Provided data:
┄┄┄┄┄┄┄┄┄┄

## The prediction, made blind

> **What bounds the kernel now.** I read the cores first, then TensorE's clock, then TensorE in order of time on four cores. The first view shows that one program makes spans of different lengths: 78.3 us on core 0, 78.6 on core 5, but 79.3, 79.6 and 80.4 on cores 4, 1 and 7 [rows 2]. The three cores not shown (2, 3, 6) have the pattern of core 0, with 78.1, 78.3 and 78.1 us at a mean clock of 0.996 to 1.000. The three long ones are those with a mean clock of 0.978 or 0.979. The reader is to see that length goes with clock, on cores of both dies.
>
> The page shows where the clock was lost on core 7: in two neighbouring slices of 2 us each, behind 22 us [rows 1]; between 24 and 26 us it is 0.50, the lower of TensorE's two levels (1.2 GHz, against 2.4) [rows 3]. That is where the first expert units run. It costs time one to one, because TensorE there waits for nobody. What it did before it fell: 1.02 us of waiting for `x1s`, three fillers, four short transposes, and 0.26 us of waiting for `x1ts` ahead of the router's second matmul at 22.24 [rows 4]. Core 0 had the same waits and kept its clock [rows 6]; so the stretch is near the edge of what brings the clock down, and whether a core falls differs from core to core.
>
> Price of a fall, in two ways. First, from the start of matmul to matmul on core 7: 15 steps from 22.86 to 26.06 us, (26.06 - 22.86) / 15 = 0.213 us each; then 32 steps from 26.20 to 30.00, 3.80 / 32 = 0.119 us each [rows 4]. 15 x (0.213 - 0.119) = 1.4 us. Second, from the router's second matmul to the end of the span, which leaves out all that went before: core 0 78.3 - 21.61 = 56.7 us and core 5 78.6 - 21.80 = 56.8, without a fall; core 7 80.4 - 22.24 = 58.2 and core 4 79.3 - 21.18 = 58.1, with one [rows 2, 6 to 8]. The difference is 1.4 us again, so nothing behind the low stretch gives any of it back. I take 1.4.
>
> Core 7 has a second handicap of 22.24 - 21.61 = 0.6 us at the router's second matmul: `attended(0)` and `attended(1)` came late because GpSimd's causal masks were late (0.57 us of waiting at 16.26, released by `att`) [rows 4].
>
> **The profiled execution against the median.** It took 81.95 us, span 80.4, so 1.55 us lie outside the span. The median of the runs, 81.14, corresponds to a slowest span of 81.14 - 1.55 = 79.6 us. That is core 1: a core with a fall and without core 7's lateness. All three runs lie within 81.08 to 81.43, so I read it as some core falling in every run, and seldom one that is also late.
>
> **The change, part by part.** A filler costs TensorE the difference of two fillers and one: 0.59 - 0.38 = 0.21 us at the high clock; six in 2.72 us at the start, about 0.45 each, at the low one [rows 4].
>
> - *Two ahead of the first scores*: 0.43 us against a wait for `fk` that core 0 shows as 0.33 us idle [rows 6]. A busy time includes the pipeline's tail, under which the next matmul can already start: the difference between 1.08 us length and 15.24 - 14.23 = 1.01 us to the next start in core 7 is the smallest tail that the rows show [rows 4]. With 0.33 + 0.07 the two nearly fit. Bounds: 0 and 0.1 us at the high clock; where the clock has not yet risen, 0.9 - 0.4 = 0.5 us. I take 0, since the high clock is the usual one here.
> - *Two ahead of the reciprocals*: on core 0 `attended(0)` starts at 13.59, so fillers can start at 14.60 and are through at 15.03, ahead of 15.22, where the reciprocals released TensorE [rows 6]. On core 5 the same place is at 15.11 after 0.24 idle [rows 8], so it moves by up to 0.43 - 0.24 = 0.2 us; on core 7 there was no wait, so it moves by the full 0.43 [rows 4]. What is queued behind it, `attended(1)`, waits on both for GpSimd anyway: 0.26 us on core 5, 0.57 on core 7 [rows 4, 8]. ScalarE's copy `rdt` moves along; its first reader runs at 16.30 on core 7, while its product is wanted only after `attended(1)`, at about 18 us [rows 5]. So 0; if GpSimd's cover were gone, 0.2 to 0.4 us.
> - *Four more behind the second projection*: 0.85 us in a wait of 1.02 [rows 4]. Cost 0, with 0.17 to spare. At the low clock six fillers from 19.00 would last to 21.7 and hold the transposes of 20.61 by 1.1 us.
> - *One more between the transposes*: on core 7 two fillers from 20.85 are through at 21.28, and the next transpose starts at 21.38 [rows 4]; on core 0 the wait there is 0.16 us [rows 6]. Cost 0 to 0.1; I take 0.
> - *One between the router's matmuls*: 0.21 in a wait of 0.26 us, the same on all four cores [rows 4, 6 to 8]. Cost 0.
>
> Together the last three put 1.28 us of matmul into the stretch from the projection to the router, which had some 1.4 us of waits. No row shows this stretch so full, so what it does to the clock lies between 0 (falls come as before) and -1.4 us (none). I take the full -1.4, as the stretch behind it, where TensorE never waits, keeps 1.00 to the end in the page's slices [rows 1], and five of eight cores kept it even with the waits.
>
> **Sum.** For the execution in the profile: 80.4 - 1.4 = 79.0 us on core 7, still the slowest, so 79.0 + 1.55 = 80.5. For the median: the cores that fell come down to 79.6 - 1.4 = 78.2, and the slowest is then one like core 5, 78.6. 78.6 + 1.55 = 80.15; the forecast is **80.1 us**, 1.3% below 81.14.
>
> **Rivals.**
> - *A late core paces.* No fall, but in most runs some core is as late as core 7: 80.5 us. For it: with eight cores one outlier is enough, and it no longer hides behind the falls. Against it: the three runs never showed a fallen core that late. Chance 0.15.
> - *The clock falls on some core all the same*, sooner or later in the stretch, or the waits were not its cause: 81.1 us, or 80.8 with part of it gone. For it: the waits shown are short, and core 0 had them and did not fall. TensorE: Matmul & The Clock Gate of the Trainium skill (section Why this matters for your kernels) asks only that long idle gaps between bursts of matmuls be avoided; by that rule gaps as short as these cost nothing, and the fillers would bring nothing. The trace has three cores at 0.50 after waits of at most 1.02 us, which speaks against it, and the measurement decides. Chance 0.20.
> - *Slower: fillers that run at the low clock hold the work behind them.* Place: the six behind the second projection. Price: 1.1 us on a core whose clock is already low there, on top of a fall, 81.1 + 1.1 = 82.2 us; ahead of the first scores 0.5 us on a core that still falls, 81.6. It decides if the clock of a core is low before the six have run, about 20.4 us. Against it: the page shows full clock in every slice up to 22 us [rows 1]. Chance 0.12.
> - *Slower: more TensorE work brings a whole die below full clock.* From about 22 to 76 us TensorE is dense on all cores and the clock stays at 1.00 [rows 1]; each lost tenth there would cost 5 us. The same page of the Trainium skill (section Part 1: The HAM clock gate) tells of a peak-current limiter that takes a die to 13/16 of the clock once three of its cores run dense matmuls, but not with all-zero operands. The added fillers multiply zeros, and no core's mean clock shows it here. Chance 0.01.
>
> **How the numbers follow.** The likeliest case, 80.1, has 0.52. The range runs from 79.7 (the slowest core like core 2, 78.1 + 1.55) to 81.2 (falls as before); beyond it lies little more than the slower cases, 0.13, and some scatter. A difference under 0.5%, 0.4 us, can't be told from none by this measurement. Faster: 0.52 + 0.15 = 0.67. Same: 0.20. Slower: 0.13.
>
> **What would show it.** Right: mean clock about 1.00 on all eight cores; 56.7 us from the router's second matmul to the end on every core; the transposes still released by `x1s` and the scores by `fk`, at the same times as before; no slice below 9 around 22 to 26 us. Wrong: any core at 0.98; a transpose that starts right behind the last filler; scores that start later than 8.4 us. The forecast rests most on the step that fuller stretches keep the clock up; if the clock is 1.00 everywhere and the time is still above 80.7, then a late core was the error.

┄┄┄┄┄┄┄┄┄┄

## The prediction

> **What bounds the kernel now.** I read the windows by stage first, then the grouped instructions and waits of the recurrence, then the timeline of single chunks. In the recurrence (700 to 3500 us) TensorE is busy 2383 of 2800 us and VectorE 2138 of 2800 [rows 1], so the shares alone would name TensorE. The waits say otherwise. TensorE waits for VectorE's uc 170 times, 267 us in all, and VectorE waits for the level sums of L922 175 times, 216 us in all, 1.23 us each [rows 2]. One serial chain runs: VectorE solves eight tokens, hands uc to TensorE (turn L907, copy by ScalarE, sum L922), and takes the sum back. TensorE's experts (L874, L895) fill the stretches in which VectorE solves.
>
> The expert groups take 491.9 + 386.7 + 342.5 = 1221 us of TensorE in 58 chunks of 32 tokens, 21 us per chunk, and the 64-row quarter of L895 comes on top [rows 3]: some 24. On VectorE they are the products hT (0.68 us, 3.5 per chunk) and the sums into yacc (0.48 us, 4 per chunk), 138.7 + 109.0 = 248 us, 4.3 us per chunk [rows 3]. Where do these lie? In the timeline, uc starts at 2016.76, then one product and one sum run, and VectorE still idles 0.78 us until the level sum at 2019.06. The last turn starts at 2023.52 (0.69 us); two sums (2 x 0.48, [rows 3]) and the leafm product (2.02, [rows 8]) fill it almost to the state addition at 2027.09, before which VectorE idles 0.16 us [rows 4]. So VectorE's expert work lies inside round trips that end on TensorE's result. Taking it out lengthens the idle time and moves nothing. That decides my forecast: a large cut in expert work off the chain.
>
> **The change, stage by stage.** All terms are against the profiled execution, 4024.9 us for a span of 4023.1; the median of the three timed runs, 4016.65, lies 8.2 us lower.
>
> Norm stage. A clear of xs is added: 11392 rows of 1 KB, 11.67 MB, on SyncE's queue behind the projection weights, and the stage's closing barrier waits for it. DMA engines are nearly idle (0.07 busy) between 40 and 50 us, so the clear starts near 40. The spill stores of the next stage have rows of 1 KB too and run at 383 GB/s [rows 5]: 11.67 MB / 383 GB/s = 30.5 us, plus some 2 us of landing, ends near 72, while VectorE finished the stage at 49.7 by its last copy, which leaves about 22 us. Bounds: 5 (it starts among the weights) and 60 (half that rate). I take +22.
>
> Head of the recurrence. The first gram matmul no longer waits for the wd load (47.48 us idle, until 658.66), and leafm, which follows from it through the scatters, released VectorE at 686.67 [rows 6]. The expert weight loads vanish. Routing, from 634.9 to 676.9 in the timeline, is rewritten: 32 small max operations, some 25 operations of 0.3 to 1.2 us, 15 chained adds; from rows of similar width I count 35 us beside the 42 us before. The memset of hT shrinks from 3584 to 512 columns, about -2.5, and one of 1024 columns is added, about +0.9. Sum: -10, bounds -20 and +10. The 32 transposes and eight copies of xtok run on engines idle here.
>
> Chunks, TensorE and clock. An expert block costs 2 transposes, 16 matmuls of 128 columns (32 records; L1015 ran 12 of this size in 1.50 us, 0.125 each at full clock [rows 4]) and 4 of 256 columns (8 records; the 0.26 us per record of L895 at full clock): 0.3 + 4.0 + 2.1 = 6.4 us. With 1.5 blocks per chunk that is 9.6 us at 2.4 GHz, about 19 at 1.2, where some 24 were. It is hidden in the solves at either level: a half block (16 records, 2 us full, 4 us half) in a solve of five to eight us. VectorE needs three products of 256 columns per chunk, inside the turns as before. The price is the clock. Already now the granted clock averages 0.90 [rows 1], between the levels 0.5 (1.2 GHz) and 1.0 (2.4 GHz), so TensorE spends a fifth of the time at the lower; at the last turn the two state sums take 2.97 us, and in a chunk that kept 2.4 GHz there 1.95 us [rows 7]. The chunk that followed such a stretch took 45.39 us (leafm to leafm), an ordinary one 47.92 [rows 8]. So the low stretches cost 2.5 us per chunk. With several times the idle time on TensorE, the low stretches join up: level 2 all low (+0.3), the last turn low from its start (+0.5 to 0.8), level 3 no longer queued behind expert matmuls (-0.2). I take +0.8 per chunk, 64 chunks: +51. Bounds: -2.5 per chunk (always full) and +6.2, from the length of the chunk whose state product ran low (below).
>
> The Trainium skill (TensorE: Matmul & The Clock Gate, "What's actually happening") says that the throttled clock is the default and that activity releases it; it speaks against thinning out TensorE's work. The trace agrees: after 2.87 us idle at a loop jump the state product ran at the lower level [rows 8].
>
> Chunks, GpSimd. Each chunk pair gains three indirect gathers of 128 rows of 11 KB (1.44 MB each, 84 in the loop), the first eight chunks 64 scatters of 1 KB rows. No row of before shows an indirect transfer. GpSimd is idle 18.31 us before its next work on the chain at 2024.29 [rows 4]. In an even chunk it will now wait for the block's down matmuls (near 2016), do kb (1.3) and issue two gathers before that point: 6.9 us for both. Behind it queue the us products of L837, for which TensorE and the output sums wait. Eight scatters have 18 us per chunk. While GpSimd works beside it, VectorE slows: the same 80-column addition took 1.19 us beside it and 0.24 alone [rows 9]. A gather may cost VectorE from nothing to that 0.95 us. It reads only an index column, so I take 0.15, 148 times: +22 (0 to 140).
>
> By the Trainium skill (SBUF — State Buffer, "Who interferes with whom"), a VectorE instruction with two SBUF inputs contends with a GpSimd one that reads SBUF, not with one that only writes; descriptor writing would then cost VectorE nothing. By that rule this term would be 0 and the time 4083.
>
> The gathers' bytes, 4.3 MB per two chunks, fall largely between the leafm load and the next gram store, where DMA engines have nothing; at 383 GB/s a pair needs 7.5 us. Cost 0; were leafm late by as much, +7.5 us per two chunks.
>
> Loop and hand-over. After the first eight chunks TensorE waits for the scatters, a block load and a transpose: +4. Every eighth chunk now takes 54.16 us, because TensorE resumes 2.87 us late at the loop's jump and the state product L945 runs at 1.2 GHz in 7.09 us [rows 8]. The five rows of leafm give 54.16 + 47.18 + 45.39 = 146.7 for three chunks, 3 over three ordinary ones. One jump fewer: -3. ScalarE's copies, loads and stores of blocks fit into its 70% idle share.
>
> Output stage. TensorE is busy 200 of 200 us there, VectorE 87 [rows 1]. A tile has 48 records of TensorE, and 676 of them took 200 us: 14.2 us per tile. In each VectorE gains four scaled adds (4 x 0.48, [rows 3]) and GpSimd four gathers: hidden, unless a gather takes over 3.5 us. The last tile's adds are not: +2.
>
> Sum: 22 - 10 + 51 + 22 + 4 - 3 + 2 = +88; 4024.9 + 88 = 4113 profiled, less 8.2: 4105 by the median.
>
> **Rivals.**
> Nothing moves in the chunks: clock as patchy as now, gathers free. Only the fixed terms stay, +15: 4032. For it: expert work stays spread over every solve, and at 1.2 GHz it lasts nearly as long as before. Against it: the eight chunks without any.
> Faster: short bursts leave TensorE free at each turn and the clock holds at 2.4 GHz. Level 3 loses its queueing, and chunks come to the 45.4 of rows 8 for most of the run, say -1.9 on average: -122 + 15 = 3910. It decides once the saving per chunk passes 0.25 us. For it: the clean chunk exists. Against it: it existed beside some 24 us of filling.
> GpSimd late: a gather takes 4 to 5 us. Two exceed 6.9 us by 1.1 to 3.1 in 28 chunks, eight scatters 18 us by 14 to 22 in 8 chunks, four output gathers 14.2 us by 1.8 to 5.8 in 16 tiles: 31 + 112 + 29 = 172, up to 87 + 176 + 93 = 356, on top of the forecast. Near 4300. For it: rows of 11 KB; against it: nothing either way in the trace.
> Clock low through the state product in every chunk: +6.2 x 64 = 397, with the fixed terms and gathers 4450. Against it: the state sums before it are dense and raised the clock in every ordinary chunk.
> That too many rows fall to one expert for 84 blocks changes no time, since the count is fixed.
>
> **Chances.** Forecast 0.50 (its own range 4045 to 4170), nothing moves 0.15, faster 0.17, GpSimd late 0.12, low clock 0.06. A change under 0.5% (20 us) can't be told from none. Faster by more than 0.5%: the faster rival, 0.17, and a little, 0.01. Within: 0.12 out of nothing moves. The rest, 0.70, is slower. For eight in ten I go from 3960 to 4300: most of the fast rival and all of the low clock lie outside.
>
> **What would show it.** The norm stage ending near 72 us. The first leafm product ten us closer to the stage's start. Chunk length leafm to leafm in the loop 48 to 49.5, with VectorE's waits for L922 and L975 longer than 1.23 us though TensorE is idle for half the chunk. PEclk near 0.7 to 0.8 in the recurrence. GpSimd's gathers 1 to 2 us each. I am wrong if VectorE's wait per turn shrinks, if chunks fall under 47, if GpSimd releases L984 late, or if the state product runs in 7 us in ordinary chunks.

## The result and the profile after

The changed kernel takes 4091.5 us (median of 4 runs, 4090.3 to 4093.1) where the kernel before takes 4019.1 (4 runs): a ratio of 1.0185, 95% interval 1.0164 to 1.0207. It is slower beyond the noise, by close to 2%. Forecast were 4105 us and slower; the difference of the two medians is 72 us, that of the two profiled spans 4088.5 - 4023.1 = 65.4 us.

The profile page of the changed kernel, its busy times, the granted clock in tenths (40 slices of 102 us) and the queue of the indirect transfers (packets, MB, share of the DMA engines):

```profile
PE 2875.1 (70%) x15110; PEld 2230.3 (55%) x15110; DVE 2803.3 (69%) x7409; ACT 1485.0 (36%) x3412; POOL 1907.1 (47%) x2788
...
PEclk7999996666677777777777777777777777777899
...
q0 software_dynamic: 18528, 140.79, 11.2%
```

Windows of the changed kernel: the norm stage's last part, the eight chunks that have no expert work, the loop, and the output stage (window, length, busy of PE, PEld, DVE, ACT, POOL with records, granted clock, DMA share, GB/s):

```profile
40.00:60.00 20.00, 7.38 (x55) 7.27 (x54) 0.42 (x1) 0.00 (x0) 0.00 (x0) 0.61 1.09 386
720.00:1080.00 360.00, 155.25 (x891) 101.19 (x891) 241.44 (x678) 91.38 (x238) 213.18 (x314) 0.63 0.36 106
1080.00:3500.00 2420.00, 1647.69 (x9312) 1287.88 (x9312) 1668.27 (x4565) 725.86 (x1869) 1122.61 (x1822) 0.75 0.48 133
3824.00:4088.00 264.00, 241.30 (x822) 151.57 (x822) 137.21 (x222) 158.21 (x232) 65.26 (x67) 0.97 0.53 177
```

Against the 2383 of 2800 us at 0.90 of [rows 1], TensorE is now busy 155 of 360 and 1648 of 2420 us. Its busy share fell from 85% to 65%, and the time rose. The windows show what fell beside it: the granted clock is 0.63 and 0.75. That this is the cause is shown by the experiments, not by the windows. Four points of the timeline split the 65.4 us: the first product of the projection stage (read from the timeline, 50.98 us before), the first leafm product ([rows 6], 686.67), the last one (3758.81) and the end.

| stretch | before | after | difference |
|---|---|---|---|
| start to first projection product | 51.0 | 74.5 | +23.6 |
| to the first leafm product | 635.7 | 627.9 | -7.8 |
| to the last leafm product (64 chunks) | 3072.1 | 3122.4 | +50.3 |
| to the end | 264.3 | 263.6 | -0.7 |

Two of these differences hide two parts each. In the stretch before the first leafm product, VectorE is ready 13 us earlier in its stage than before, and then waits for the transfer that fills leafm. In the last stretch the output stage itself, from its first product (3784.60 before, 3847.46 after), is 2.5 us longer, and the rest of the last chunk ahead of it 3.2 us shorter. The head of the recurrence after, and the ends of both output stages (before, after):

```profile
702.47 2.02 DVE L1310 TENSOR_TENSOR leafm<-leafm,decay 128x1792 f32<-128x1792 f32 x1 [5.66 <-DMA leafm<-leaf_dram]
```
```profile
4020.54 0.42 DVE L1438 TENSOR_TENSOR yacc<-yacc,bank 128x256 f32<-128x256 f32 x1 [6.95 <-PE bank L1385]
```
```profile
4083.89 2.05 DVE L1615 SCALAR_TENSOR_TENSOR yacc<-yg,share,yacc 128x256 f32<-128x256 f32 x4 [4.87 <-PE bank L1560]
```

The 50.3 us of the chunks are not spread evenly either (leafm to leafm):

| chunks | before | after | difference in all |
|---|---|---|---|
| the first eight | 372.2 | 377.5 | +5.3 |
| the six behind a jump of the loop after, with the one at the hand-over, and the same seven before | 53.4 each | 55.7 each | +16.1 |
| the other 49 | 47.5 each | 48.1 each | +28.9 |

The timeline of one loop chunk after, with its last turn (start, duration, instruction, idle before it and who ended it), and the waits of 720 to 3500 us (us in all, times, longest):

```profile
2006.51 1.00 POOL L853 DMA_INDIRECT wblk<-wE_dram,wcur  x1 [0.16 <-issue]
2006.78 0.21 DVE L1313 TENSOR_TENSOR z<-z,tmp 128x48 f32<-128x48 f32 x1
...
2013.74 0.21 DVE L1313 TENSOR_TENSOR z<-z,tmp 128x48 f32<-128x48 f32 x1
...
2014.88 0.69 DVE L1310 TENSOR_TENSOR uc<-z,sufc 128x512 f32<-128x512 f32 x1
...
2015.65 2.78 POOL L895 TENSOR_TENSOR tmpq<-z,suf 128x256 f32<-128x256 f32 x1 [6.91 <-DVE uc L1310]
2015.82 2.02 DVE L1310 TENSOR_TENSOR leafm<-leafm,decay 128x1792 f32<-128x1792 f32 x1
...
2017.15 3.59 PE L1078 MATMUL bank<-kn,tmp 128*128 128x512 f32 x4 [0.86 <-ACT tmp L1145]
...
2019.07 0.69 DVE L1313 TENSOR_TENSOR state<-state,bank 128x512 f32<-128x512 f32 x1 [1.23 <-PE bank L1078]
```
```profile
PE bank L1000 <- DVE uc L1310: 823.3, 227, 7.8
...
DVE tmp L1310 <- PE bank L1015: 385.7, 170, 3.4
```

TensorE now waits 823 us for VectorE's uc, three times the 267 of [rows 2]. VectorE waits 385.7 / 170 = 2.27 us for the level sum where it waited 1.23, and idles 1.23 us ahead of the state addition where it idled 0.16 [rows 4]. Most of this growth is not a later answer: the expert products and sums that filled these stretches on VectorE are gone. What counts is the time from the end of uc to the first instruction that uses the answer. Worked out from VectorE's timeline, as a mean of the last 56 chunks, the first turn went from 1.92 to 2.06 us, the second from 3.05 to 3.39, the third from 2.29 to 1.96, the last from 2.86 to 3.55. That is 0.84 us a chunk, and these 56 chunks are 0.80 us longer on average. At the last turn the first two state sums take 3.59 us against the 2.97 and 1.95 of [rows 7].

┄┄┄┄┄┄┄┄┄┄

What you should do: How many lines in the records above hold the word "jump"? Give only the number.

Response for this exercise: 3